WHAT THE TASK REQUIRES:
Among the entries, which lines carry the string "BATCH"? Copy each of them.

SOURCE MATERIAL:
::::

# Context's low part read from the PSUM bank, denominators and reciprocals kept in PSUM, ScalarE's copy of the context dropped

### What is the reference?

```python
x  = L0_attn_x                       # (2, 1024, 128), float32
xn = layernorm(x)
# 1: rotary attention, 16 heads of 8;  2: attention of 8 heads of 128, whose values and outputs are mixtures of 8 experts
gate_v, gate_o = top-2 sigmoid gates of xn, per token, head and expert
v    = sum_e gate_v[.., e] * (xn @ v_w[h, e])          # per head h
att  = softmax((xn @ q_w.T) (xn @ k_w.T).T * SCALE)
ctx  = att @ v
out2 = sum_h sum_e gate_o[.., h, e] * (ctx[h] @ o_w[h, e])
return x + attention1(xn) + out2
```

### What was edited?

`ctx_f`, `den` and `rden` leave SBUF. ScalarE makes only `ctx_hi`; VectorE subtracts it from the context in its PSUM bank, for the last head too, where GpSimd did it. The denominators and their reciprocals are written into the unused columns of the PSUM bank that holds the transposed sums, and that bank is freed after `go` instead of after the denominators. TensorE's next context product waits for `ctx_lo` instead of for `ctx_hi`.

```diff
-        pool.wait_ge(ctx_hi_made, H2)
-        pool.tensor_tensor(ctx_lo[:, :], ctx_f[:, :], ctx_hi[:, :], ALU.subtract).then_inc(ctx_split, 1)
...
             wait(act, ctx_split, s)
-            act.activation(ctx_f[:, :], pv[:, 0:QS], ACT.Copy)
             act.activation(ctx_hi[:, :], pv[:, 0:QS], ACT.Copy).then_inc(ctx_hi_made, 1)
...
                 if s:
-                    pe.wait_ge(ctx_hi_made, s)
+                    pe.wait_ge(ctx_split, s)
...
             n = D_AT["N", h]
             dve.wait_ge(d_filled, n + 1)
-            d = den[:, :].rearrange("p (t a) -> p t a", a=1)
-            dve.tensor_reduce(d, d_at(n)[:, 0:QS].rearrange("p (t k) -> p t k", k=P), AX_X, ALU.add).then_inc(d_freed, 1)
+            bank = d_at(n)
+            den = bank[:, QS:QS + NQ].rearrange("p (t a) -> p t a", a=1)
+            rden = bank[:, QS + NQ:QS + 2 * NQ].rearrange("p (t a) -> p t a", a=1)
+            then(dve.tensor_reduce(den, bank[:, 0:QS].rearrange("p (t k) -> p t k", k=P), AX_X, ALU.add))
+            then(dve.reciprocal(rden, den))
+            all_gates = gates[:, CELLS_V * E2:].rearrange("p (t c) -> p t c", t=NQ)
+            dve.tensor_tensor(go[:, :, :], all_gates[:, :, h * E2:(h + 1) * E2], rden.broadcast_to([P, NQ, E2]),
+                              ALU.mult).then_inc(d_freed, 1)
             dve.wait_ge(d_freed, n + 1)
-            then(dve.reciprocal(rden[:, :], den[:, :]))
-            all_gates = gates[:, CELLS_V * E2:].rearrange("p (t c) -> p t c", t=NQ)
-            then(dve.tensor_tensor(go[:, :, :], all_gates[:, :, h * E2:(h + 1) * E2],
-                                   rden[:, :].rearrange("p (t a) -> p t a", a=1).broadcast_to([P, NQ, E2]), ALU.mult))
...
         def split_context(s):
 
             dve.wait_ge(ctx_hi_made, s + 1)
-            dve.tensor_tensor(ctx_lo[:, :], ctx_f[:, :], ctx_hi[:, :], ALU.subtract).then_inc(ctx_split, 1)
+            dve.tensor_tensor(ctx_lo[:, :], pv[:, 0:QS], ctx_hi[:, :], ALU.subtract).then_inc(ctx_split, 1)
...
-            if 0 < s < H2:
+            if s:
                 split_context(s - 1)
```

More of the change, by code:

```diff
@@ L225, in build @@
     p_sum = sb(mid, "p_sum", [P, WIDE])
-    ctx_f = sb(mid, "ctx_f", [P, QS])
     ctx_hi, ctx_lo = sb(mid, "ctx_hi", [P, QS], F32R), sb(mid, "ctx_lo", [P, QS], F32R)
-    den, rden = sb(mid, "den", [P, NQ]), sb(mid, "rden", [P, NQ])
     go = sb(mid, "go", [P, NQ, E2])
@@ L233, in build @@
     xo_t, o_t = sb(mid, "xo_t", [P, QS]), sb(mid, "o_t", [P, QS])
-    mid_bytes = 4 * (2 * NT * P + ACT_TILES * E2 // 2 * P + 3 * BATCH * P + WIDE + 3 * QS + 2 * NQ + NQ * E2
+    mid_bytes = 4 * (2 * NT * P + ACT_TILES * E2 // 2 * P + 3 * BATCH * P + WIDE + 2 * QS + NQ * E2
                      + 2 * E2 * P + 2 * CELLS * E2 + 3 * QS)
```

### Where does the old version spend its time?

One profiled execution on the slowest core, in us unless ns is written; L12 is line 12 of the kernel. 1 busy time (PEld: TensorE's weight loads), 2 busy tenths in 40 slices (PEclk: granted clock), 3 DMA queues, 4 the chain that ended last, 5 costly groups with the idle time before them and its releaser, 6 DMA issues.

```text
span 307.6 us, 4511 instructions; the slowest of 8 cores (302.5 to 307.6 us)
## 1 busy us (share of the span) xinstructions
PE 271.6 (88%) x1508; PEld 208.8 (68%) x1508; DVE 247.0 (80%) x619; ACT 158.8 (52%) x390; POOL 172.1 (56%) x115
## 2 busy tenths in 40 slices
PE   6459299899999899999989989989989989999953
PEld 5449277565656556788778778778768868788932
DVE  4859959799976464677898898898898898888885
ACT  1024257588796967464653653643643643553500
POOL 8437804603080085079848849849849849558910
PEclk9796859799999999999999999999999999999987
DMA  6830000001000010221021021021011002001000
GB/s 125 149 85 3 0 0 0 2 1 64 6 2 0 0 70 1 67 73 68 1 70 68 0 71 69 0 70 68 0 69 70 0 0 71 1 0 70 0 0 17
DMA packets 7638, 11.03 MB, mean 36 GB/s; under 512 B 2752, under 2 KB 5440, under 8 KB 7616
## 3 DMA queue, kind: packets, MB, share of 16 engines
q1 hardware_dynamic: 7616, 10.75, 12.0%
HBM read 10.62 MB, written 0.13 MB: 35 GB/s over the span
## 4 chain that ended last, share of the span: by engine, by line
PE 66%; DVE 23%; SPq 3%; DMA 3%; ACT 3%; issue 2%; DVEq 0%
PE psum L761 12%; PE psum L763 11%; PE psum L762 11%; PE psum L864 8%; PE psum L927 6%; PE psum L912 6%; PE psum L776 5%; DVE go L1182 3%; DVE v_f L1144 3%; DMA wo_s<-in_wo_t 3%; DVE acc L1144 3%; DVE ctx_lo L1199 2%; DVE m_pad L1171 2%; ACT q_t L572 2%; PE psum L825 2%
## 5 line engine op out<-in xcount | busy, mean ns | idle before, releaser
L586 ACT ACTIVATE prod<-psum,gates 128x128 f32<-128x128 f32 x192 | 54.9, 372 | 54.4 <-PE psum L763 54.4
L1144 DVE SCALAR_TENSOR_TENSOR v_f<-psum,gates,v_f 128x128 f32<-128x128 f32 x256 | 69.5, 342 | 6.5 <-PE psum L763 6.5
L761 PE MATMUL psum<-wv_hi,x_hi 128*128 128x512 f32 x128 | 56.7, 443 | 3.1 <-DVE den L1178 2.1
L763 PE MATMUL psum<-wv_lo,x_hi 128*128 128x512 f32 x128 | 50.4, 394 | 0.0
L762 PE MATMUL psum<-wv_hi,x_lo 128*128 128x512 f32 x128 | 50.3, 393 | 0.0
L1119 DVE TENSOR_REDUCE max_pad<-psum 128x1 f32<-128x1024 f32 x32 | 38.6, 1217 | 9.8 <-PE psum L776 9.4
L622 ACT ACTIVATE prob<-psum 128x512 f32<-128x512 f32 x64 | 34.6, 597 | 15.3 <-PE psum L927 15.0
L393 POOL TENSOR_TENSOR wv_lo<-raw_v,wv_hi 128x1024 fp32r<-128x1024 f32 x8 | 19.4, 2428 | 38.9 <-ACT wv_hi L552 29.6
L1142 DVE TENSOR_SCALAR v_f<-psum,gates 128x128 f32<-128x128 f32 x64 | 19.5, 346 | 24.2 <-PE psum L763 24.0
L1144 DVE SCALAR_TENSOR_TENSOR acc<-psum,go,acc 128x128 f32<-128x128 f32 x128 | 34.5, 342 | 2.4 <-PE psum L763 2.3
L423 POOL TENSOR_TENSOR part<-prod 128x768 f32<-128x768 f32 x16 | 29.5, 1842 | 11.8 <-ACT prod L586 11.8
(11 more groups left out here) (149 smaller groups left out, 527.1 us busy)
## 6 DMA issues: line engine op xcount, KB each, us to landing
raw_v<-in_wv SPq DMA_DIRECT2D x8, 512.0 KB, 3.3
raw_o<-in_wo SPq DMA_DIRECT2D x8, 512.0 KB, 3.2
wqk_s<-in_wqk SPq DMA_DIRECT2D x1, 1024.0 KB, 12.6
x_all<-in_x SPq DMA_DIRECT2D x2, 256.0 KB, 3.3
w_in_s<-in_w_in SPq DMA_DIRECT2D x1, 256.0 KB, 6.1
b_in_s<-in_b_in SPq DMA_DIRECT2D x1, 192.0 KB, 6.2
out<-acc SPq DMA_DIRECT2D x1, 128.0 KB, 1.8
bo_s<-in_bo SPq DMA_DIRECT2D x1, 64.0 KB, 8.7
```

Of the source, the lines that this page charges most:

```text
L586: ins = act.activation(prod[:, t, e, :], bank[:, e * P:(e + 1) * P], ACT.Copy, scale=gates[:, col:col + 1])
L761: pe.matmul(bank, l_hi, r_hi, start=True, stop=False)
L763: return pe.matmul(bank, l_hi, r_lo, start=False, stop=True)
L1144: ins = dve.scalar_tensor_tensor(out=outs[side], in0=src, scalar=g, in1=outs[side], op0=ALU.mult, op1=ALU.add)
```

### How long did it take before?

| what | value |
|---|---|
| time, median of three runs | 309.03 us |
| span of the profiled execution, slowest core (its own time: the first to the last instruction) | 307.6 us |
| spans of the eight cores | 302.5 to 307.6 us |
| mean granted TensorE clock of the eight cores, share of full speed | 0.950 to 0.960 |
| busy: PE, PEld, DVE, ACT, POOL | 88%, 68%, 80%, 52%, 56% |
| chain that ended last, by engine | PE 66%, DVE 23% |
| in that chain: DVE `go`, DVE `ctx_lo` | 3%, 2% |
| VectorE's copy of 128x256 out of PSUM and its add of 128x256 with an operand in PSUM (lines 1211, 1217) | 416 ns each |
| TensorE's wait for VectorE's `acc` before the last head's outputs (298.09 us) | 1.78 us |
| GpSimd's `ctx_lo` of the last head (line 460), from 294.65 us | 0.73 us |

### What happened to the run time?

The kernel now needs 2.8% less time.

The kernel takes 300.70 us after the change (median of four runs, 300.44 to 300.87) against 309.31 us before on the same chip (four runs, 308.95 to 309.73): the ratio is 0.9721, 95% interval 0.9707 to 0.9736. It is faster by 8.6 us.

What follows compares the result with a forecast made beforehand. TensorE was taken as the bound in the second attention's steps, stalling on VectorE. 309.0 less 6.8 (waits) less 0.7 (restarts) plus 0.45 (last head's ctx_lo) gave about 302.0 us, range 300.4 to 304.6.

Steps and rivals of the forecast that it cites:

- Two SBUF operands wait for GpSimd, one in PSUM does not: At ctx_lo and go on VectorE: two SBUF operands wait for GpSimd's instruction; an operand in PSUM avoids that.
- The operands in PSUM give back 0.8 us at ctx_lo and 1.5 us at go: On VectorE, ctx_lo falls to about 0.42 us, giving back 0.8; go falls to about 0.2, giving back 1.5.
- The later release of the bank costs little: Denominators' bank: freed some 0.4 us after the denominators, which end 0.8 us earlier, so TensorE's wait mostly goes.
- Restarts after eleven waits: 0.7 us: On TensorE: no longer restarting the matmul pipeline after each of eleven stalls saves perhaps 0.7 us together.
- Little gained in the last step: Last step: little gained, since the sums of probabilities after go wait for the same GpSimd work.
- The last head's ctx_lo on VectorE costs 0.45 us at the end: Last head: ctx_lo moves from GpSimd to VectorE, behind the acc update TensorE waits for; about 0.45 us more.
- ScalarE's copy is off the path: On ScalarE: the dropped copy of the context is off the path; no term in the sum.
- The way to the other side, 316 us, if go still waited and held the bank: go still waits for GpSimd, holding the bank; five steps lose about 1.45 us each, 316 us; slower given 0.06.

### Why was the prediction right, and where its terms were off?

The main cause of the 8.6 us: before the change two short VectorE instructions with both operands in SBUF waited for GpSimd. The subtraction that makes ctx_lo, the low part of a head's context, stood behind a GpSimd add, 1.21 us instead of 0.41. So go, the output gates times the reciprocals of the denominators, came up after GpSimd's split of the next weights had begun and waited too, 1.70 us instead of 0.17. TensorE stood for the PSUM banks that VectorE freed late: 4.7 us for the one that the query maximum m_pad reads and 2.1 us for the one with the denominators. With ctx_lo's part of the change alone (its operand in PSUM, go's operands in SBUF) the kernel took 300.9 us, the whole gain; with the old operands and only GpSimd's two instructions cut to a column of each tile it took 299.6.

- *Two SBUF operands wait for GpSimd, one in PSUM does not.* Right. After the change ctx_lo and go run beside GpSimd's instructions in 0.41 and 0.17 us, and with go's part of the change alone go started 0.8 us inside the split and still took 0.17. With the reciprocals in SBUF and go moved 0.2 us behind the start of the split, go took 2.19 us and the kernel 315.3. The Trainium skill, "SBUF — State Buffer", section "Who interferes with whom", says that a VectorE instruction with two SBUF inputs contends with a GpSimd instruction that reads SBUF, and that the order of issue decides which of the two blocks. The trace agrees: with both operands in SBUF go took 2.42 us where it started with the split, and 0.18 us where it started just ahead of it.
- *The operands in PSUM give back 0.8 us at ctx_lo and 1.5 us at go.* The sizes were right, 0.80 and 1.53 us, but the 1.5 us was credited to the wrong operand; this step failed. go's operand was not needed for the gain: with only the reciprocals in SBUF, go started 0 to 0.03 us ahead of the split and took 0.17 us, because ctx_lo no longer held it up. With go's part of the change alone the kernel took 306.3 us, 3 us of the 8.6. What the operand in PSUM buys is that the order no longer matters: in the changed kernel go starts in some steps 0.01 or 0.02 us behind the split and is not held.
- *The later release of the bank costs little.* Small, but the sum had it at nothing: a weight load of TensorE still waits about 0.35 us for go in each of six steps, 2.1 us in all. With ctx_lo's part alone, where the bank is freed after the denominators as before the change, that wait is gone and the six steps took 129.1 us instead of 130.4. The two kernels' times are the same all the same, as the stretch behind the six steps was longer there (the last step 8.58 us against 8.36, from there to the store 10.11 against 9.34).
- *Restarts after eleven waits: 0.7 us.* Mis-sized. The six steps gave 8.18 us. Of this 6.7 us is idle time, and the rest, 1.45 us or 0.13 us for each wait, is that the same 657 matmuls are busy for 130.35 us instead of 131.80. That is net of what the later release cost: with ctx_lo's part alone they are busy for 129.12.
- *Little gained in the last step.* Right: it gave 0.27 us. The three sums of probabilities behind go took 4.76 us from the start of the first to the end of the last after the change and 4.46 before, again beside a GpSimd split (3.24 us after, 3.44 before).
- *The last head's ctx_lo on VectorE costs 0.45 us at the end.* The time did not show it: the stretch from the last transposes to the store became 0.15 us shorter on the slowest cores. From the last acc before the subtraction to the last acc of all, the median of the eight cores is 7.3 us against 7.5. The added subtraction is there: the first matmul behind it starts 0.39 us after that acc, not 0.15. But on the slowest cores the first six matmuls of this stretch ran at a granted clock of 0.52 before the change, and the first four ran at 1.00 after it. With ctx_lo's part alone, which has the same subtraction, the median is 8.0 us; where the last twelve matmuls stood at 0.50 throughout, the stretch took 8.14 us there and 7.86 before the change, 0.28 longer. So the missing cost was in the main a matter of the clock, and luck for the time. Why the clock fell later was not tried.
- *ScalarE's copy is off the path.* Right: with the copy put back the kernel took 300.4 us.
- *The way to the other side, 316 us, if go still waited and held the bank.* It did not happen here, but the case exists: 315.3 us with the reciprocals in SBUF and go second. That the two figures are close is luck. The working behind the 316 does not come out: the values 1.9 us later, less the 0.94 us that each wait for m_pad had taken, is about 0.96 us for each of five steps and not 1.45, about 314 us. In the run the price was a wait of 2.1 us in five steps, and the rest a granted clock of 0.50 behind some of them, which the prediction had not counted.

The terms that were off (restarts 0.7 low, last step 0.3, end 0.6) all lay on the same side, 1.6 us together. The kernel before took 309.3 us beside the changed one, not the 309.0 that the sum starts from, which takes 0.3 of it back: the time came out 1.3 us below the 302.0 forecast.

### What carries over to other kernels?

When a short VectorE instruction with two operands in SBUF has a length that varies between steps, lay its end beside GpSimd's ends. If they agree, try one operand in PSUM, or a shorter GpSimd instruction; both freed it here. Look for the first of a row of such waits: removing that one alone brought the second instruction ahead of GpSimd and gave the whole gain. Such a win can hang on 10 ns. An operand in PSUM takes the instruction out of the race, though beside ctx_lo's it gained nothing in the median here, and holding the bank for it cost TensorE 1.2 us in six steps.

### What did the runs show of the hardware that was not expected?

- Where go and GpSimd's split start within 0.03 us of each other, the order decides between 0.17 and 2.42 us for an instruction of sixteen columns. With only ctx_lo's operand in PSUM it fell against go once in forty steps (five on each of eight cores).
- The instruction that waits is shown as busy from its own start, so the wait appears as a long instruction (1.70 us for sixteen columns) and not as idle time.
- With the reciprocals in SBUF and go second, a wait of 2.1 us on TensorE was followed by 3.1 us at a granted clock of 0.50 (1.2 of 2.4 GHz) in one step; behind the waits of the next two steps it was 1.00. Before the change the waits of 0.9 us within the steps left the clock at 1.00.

::::

RESPONSE FOR THIS EXERCISE:
-    mid_bytes = 4 * (2 * NT * P + ACT_TILES * E2 // 2 * P + 3 * BATCH * P + WIDE + 3 * QS + 2 * NQ + NQ * E2
+    mid_bytes = 4 * (2 * NT * P + ACT_TILES * E2 // 2 * P + 3 * BATCH * P + WIDE + 2 * QS + NQ * E2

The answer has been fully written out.